Iran’s parliament speaker Mohammad Bagher Ghalibaf, who recently emerged as a chief negotiator in talks with the United States, has been appointed to oversee relations with China, Iranian media reported on Sunday.
– “Mohammad Bagher Ghalibaf has recently been appointed as a special representative of the Islamic Republic of Iran for China affairs,” Tasnim news agency reported, citing “informed sources,” with other media carrying similar reports.
– Ghalibaf was appointed to the position at the proposal of Iranian President Masoud Pezeshkian and with the approval of supreme leader Mojtaba Khamenei, according to Tasnim.
– He will “coordinate various sectors of relations between Iran and China,” it added.
– Fars news agency said late security chief Ali Larijani, who was killed in US-Israeli strikes on March 17, held a similar position.
– Larijani oversaw the advancing of negotiations with China which led to a 25-year cooperation agreement in 2021.

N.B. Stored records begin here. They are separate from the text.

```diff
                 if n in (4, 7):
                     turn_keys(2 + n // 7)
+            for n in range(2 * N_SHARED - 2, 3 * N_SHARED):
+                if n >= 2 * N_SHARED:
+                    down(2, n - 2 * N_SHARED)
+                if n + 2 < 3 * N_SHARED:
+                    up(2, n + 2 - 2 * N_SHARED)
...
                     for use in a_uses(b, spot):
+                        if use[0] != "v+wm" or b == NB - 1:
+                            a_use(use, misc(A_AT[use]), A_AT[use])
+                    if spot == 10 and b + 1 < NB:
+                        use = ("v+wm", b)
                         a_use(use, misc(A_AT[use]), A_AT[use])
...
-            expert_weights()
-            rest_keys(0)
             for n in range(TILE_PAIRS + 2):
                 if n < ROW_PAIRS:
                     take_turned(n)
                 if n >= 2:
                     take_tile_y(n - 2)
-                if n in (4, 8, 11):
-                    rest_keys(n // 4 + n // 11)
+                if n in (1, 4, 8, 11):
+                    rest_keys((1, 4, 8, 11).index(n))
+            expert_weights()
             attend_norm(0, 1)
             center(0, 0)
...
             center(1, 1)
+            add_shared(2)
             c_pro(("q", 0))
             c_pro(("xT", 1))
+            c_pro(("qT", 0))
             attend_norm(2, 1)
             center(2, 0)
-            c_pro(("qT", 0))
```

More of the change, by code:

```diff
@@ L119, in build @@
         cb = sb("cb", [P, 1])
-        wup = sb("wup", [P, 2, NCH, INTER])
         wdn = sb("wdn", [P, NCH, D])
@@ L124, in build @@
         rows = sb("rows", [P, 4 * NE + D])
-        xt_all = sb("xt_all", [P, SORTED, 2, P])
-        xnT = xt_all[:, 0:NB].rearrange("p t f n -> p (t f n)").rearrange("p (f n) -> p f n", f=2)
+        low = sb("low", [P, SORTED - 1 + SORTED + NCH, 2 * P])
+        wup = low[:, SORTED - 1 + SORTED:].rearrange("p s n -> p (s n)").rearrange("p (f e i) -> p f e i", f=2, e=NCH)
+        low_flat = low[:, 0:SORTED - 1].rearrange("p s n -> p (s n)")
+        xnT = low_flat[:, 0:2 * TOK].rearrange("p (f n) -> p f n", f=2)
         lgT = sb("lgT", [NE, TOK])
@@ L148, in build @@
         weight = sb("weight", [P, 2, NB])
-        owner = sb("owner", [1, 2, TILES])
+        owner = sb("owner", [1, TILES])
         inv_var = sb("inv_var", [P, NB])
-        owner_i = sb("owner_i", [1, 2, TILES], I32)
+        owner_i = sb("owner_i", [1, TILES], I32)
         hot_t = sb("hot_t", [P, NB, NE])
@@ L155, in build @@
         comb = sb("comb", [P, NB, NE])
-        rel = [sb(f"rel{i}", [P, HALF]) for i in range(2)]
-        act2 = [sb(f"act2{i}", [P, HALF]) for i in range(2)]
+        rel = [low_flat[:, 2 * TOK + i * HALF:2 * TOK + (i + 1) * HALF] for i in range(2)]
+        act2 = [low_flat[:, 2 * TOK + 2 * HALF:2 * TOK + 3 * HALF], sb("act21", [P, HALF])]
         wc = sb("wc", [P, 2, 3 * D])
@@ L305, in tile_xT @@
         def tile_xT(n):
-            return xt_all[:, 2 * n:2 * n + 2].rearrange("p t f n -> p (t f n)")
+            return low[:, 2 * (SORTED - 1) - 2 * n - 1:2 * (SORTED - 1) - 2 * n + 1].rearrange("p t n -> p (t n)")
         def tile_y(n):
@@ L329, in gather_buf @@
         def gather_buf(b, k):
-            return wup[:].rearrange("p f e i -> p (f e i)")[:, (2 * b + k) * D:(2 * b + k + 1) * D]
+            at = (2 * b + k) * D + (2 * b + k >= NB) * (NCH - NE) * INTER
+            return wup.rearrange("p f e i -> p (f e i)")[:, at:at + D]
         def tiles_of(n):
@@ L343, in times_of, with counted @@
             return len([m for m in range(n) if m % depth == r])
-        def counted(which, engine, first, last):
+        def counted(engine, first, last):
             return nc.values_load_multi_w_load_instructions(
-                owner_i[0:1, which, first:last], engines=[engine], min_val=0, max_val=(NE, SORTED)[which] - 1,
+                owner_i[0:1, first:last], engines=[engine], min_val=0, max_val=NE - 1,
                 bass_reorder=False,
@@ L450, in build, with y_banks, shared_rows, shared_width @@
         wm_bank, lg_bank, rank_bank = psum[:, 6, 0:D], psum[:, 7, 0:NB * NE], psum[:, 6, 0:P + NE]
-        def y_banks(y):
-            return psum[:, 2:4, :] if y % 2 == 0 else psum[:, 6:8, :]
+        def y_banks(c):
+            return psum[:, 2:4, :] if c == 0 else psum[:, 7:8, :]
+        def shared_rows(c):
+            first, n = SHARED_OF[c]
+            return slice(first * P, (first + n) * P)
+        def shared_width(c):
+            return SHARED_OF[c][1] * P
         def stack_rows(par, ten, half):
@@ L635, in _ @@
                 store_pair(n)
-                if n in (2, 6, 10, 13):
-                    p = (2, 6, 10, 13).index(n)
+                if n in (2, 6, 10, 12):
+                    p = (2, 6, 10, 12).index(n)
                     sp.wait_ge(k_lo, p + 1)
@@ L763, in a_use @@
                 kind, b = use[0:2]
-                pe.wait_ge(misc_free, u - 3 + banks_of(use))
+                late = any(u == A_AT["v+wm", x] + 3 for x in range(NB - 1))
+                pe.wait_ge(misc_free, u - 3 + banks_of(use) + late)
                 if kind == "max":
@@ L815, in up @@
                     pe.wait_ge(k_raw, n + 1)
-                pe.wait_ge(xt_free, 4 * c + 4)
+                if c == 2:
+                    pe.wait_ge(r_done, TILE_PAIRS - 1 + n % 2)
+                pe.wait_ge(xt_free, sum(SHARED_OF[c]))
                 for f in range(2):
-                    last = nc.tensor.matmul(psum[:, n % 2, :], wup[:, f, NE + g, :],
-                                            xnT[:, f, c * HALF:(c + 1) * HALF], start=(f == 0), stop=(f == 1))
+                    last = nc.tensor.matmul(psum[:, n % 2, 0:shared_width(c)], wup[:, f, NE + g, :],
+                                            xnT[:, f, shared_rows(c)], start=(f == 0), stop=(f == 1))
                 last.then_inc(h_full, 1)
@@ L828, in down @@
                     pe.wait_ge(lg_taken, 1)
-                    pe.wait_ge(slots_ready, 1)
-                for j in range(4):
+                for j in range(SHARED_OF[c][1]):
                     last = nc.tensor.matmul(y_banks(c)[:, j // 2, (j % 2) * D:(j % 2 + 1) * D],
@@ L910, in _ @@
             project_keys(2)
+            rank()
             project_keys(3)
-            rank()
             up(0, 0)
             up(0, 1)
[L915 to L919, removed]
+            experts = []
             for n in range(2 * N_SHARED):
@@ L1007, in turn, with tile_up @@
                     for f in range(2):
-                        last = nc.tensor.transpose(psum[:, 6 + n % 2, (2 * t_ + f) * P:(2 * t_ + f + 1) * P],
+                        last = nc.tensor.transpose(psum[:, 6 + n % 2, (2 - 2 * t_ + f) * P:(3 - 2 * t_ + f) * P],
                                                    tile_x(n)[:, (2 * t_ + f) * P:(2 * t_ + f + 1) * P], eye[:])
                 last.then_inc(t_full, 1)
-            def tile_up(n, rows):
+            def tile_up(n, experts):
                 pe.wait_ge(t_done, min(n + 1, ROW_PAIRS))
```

– Following the outbreak of the war on February 28 with Israel and the United States, Ghalibaf has emerged as a central figure steering high-stakes diplomacy in the single round of talks with the US in April.
– A number of senior Iranian officials, including former supreme leader Ali Khamenei, were killed in the war, which spread across the Middle East before a fragile ceasefire took hold on April 8.
– Iran has in recent days allowed a number of Chinese ships to pass through the strategic Strait of Hormuz, a vital global energy conduit which it had blocked since the war erupted.
– The Islamic Revolutionary Guard Corps said the ships transited after “an agreement on Iran’s strait management protocols.”